__Given records__
━━━

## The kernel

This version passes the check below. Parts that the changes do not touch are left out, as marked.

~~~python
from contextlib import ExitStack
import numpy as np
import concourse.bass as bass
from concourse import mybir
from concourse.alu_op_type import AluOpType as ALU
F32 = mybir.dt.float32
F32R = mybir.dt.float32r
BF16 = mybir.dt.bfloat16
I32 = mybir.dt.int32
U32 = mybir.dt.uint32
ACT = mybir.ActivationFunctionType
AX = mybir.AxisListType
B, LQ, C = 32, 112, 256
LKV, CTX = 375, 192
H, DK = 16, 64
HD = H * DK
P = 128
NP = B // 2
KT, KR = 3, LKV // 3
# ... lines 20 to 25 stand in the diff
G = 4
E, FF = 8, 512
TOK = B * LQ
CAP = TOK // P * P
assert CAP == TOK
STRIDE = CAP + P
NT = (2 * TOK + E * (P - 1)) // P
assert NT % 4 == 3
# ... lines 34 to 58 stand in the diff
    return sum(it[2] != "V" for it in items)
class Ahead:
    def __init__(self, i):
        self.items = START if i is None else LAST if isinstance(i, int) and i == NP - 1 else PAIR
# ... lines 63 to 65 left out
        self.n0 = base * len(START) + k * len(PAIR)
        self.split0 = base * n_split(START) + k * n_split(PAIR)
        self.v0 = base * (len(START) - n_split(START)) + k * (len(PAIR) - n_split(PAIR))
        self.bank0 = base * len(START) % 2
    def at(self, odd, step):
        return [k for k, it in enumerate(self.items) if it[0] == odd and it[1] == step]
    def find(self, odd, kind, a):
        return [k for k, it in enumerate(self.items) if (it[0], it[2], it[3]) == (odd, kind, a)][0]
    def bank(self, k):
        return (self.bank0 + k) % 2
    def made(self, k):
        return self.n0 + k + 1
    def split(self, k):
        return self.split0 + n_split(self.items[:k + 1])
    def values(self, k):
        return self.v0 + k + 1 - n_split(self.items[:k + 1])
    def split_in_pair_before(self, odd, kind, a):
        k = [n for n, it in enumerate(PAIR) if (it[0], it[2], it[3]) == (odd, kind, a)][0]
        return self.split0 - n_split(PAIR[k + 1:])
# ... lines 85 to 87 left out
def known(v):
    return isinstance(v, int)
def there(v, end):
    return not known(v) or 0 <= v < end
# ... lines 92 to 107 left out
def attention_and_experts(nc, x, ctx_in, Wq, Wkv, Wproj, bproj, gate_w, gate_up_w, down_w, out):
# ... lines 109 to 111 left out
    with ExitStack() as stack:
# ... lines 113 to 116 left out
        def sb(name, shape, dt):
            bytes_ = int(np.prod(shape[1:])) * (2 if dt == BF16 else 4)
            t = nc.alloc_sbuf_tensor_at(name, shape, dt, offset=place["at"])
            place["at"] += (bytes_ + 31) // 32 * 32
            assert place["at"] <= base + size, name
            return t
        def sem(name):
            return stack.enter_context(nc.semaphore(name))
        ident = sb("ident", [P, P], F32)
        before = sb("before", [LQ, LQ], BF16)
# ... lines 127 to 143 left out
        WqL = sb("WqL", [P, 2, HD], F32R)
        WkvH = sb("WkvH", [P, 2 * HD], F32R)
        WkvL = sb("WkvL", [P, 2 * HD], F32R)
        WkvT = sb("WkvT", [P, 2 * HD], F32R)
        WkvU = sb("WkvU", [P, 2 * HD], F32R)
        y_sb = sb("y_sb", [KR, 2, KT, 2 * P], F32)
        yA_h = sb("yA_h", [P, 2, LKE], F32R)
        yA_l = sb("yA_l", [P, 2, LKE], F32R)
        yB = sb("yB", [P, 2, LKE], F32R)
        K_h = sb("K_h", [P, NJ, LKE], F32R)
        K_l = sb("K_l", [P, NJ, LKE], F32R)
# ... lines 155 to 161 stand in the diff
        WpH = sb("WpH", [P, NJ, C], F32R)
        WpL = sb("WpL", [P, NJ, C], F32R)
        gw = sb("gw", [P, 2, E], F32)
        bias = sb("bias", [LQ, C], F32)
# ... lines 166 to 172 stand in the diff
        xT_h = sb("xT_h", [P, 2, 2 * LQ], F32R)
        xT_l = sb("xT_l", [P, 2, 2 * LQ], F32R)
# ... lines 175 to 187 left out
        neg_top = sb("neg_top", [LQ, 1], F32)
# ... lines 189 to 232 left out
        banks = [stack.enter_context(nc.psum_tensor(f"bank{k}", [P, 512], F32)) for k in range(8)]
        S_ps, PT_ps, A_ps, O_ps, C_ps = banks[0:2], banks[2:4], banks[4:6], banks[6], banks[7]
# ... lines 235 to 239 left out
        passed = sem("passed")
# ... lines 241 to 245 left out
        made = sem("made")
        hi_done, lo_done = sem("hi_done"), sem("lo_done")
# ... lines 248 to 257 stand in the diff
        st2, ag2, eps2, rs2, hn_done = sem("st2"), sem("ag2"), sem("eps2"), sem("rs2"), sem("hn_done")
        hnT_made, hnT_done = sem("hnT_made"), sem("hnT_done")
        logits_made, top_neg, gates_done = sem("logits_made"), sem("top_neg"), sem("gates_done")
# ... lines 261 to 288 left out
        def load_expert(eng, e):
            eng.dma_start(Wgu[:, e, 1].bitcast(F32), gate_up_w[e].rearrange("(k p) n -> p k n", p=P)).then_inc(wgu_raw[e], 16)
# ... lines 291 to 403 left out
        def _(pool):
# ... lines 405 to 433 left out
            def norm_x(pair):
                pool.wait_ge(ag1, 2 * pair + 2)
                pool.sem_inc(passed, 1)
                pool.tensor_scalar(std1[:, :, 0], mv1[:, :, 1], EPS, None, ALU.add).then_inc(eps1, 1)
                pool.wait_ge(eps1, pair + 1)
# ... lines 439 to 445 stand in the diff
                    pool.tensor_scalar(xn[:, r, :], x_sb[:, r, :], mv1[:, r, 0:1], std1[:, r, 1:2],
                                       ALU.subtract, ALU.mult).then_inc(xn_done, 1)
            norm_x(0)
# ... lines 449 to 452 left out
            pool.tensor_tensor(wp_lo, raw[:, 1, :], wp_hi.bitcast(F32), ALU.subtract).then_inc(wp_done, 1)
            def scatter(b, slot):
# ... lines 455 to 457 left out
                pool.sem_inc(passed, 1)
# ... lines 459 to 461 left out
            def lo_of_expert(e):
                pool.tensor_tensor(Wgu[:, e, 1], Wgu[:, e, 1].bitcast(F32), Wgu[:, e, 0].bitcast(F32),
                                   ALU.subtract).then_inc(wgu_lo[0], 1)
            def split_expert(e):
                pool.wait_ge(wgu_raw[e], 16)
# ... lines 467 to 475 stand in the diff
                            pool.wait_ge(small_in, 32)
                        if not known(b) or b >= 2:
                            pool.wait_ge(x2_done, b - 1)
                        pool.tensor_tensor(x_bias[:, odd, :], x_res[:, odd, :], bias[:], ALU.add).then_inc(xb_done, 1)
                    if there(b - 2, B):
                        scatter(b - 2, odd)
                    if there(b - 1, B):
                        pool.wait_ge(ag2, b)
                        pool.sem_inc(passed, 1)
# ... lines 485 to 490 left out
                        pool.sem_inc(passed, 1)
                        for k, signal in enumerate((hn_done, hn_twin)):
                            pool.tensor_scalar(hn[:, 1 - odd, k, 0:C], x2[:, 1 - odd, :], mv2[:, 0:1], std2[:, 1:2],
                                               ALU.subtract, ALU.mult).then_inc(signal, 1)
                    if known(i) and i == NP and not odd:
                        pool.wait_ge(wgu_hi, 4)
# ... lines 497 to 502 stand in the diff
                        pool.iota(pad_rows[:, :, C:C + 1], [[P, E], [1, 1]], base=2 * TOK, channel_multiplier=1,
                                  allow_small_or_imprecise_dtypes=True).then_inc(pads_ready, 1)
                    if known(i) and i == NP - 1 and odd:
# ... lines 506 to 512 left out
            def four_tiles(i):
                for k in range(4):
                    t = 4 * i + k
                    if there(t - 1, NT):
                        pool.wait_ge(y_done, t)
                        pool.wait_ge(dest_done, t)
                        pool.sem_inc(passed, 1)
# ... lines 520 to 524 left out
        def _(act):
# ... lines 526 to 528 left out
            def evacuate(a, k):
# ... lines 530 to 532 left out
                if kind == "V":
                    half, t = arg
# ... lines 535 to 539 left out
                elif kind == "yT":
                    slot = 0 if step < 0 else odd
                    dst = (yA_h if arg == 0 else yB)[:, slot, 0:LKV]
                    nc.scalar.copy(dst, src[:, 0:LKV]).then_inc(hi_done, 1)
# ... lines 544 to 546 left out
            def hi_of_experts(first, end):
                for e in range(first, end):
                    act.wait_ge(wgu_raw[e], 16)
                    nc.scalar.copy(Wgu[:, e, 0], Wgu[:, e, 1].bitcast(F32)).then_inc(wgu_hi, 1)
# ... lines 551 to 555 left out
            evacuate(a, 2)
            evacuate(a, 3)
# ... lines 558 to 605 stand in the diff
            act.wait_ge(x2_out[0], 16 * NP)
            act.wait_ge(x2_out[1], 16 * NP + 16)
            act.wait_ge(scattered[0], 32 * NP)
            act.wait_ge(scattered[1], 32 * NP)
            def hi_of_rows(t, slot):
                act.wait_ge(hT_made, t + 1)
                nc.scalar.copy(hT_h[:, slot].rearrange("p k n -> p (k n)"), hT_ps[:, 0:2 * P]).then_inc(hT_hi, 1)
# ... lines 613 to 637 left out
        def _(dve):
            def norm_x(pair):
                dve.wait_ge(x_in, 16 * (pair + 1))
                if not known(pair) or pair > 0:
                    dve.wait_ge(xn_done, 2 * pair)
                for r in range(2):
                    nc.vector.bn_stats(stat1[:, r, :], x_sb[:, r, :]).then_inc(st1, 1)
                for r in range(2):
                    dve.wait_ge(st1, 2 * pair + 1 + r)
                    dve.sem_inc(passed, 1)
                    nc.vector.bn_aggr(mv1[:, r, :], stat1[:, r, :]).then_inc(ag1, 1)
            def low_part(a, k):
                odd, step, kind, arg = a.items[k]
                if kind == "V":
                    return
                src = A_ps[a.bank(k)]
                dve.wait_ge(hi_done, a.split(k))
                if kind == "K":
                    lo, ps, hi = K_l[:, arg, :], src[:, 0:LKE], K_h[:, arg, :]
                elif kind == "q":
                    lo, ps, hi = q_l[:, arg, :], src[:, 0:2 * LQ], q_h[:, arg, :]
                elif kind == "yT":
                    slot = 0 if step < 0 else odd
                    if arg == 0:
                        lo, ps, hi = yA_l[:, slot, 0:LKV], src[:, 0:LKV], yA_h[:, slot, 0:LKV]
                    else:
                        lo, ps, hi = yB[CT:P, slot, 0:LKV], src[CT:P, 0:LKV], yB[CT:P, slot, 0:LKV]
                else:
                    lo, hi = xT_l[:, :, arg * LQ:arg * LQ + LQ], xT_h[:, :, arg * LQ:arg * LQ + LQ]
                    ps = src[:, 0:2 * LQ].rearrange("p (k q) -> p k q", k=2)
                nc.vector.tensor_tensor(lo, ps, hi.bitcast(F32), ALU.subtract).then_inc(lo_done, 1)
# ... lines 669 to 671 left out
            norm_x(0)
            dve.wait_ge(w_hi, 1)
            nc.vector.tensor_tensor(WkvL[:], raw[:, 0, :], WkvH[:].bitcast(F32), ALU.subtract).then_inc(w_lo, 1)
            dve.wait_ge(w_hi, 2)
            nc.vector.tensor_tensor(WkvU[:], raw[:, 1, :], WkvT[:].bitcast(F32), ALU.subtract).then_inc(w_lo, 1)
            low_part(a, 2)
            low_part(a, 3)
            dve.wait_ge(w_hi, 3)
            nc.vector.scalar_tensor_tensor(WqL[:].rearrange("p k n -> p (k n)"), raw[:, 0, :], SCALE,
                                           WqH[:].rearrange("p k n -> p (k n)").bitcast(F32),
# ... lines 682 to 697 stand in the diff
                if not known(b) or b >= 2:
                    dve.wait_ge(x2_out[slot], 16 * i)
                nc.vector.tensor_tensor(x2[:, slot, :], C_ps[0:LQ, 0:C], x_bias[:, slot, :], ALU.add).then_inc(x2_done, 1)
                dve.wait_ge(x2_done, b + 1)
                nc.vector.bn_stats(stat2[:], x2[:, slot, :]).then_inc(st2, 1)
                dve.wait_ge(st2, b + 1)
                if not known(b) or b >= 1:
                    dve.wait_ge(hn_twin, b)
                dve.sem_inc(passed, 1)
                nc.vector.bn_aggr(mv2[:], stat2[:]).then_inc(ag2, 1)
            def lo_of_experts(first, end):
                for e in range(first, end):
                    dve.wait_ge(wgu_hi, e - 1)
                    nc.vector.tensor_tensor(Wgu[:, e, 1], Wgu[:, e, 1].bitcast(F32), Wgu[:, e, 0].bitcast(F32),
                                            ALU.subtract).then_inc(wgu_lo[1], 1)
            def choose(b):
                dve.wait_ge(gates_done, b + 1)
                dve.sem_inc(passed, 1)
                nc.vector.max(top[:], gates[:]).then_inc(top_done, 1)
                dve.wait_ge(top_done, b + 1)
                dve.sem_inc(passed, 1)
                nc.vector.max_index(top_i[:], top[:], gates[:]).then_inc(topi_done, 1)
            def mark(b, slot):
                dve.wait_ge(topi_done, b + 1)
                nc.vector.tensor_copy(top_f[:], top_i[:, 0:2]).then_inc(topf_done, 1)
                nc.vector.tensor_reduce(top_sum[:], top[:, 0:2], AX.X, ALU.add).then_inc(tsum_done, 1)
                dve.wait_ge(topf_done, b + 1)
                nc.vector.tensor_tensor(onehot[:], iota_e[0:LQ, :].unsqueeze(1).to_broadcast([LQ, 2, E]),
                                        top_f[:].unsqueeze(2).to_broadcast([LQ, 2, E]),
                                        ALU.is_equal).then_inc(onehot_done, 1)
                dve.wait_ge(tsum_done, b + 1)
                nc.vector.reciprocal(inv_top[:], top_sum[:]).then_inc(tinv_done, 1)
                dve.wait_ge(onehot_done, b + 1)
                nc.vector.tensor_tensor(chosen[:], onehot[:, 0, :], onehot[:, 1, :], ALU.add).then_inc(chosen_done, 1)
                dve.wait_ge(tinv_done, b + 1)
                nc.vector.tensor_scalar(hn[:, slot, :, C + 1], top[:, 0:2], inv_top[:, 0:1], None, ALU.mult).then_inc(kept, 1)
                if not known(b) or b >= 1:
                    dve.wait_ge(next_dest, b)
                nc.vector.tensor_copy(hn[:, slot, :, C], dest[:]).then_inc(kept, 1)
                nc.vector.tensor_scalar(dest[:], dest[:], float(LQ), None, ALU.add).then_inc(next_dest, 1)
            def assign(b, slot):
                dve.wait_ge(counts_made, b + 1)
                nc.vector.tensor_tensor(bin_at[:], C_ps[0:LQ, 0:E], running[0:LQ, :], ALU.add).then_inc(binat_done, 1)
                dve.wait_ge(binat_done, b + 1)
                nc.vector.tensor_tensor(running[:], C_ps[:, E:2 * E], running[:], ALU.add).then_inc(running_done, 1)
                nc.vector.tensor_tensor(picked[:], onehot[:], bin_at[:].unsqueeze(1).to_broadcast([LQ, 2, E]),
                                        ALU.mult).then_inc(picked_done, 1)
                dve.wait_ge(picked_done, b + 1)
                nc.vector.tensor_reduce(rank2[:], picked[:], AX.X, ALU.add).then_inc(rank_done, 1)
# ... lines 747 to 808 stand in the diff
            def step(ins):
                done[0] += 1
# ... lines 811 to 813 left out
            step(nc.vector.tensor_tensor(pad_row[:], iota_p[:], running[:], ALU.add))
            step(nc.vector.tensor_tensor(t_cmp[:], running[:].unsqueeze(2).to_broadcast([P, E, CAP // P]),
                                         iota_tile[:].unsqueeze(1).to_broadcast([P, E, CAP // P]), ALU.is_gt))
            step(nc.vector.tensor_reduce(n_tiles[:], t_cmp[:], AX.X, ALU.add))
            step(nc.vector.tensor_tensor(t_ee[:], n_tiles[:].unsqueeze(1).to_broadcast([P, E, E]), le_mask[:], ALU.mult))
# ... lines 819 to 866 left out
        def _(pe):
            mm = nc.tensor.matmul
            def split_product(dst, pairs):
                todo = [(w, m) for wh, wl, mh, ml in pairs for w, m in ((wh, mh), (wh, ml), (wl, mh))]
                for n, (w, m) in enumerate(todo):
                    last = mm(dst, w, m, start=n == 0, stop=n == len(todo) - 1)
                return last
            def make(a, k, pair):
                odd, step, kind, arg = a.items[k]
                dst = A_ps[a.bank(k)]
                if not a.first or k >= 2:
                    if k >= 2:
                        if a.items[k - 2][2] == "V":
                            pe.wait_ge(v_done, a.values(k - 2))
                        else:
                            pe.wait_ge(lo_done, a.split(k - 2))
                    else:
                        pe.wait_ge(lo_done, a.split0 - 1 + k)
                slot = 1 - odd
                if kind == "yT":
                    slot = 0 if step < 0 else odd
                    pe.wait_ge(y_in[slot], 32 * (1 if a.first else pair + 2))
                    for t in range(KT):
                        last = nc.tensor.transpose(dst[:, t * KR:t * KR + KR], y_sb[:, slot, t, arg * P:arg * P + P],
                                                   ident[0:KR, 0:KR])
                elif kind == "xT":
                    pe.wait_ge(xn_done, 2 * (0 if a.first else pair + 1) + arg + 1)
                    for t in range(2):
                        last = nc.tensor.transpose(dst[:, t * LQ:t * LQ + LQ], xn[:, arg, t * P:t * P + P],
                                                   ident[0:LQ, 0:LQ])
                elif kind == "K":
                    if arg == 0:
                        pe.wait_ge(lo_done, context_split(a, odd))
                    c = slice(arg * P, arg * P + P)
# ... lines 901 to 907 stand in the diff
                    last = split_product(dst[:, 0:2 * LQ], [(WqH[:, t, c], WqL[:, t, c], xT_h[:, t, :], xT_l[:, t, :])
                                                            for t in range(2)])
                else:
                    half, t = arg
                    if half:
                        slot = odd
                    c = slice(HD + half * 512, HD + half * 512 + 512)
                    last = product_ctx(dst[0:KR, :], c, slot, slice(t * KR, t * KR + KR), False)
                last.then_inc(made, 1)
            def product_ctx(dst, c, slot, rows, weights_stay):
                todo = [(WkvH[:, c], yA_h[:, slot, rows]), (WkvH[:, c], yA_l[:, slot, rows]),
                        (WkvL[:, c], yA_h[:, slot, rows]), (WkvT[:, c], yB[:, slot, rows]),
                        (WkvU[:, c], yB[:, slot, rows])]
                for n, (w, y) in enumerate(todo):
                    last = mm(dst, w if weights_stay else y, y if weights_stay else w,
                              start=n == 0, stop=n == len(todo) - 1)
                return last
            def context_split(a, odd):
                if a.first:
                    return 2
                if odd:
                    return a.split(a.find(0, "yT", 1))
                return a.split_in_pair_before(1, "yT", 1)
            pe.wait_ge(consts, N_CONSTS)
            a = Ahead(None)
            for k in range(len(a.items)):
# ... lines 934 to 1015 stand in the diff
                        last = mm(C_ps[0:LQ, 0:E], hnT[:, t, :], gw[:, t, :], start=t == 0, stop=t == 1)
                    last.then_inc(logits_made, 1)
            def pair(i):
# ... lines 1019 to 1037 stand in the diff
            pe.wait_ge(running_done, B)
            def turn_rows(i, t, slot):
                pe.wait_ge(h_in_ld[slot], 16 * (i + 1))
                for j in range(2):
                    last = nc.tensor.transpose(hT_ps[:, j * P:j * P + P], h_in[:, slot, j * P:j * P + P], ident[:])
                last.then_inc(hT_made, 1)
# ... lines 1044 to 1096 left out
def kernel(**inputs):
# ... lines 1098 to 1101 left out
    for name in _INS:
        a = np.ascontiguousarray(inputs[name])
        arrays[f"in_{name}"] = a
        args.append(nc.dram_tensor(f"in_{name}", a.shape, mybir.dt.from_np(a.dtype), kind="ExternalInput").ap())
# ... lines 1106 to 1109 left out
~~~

━━━

__Task goal__
Pull out every line in the material above where "ExitStack" occurs.

__Result of this exercise__
from contextlib import ExitStack
    with ExitStack() as stack:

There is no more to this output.